__WHAT NEEDS TO BE DONE__:
Whichever lines of the entries hold the word "reshape" should be identified and copied.
┏━━
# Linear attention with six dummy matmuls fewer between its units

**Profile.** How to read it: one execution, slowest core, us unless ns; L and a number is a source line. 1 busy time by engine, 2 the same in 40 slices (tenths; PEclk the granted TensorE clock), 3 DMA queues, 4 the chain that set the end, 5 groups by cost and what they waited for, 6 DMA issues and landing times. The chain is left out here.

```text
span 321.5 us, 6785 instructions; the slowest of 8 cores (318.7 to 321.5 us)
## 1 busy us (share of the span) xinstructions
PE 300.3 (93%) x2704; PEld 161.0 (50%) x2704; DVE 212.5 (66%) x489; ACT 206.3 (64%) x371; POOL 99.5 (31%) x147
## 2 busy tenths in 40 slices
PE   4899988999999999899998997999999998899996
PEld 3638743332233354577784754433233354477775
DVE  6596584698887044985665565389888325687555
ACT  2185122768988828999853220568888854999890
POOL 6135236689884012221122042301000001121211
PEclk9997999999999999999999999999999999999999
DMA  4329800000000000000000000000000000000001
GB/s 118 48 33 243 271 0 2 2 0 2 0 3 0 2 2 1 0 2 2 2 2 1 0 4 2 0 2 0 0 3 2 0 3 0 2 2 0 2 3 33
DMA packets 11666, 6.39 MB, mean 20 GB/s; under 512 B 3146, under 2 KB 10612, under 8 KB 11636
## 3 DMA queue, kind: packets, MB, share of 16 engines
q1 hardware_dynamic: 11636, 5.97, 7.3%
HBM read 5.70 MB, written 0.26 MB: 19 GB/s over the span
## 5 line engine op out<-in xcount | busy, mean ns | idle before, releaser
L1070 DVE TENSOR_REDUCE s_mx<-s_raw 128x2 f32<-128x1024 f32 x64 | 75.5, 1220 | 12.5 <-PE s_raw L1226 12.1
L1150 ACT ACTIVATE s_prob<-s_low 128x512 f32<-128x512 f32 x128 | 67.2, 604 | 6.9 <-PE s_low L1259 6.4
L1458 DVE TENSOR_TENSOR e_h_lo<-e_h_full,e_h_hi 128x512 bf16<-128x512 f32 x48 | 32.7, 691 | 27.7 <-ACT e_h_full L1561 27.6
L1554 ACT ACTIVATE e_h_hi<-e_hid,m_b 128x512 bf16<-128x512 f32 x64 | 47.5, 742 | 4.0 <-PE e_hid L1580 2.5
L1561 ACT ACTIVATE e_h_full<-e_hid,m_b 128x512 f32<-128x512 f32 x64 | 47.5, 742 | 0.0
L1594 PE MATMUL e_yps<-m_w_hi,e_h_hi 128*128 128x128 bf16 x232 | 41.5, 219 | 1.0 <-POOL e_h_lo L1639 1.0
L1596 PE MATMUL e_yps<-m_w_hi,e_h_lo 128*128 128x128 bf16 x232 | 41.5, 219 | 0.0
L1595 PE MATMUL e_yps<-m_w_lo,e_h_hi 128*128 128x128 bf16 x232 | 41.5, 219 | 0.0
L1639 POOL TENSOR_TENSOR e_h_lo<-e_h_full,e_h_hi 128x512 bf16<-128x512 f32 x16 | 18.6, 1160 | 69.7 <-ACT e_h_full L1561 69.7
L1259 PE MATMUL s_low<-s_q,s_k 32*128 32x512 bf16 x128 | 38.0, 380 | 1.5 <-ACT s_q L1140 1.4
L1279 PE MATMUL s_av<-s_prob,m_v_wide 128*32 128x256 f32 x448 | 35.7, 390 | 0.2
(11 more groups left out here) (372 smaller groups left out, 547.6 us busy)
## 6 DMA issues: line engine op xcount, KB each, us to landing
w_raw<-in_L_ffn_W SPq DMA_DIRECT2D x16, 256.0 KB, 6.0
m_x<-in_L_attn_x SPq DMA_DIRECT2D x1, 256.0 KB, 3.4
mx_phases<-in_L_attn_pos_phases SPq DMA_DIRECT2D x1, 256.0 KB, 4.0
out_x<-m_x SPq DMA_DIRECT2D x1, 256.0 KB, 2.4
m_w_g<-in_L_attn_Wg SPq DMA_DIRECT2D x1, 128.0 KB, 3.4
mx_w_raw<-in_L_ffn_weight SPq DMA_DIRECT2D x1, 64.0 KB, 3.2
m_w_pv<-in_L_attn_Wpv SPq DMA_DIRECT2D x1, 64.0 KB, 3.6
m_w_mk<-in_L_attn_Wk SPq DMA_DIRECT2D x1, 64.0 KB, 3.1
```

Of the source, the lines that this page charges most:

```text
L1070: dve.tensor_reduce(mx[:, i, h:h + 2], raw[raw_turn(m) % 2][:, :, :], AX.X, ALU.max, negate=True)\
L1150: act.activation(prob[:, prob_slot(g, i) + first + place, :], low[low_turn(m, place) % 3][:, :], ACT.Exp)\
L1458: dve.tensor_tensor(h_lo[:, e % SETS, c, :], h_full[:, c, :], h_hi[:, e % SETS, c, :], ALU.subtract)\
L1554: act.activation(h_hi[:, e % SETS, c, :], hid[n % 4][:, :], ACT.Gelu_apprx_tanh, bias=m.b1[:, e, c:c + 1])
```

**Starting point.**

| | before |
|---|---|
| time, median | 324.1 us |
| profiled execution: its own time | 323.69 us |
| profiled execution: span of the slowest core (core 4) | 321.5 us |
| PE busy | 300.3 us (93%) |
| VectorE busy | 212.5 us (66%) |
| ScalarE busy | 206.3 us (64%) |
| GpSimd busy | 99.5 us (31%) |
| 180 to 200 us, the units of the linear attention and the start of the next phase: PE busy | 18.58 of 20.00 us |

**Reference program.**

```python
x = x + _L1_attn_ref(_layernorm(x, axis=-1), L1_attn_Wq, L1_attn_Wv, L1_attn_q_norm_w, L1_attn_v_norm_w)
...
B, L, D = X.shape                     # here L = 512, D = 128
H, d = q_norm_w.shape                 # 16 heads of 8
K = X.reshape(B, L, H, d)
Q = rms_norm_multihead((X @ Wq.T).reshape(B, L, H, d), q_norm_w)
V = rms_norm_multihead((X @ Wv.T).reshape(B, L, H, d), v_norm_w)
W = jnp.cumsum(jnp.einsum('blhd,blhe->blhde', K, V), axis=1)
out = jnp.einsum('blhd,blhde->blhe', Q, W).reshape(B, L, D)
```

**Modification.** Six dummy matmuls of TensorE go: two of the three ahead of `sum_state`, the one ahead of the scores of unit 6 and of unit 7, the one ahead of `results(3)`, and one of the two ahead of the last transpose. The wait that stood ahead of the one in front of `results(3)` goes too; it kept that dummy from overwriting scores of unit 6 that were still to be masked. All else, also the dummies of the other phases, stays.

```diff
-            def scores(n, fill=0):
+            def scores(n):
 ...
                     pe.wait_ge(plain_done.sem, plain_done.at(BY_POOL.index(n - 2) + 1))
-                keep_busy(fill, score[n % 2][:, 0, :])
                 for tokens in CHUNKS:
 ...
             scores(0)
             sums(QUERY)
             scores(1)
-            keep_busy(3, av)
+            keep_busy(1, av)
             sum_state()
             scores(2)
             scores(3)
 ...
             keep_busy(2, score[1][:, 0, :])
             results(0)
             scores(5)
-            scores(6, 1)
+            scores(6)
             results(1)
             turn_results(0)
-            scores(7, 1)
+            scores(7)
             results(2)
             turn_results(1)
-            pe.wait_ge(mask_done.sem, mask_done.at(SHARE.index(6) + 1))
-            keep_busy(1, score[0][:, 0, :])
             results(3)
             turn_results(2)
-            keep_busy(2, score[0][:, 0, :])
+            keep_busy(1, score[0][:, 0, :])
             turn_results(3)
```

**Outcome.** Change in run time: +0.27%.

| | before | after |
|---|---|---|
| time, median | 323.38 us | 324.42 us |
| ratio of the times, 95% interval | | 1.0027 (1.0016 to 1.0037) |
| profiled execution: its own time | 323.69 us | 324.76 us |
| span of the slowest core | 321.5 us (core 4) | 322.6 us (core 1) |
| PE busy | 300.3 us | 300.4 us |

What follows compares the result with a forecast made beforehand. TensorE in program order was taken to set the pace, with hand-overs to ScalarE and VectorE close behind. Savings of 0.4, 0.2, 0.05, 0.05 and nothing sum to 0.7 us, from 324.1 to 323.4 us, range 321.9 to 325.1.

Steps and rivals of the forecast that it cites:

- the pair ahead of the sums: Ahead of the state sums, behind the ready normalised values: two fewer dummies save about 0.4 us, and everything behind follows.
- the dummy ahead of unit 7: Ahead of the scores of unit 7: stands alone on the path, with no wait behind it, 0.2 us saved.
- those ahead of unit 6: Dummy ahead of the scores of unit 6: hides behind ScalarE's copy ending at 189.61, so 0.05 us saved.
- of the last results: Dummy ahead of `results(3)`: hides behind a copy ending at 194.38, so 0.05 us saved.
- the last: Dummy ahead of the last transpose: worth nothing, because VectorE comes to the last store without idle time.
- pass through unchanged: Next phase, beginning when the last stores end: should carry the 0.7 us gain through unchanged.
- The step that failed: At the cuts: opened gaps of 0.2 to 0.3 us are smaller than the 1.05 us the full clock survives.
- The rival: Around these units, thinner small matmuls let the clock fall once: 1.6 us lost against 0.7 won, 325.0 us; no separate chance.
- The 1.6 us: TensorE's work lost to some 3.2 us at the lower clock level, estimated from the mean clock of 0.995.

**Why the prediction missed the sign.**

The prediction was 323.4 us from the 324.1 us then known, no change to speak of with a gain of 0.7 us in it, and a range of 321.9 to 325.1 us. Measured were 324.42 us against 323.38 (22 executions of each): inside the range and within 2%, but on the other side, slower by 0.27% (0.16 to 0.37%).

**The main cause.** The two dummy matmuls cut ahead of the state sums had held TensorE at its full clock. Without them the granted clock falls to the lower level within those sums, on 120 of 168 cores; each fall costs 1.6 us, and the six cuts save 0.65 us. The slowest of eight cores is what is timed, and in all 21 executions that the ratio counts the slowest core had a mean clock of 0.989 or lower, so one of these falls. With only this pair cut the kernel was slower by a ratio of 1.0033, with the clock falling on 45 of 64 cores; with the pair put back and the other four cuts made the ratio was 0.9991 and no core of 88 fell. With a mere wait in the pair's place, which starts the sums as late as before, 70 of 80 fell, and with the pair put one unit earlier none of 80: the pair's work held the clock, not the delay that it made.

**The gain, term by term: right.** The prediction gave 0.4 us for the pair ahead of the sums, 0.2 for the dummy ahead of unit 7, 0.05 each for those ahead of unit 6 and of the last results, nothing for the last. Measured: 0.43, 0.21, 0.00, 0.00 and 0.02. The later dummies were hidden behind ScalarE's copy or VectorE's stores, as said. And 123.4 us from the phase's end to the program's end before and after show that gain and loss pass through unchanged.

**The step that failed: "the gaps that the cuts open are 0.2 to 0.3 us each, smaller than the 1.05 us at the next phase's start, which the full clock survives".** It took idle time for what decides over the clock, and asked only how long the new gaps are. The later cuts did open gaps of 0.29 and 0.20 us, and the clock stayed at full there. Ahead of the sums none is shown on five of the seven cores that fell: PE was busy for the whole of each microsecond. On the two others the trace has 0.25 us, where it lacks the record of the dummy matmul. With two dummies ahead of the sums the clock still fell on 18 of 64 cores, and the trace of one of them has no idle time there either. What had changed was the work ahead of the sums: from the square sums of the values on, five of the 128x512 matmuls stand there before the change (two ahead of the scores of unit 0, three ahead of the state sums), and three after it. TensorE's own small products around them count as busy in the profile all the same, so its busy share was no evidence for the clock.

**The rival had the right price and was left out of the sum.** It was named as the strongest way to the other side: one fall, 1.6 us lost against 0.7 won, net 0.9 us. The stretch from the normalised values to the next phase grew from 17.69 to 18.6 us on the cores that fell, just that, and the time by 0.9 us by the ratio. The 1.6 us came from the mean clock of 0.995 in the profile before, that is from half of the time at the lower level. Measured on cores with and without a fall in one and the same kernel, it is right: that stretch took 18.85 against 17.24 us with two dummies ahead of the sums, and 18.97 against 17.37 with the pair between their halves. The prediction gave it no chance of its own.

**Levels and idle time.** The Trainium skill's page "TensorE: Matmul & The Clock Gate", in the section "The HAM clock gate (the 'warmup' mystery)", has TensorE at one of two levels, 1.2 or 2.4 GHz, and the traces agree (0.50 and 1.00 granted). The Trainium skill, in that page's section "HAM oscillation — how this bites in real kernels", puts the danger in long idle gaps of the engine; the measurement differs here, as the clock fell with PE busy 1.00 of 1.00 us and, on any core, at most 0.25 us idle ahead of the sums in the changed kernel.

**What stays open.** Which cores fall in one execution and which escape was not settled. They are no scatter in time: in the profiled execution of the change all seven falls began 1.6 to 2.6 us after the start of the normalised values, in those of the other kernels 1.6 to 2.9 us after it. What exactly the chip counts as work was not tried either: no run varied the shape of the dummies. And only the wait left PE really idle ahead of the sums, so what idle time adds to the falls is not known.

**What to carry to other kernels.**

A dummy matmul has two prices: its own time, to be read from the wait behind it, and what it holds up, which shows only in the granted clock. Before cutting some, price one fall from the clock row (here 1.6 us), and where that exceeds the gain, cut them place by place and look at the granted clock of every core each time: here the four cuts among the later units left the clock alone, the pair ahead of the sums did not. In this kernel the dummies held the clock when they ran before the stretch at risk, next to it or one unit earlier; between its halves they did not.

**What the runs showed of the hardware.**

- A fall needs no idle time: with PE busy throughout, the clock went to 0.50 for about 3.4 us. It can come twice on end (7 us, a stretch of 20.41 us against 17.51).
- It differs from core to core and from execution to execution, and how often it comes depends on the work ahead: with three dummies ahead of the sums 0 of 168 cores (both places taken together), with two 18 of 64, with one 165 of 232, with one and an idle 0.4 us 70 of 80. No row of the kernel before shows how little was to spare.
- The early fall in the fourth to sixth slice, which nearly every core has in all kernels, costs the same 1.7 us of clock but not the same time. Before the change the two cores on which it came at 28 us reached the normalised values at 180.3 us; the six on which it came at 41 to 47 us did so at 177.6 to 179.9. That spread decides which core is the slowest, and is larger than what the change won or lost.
┗━━
__EXPECTED ANSWER__:
K = X.reshape(B, L, H, d)
Q = rms_norm_multihead((X @ Wq.T).reshape(B, L, H, d), q_norm_w)
V = rms_norm_multihead((X @ Wv.T).reshape(B, L, H, d), v_norm_w)
out = jnp.einsum('blhd,blhde->blhe', Q, W).reshape(B, L, D)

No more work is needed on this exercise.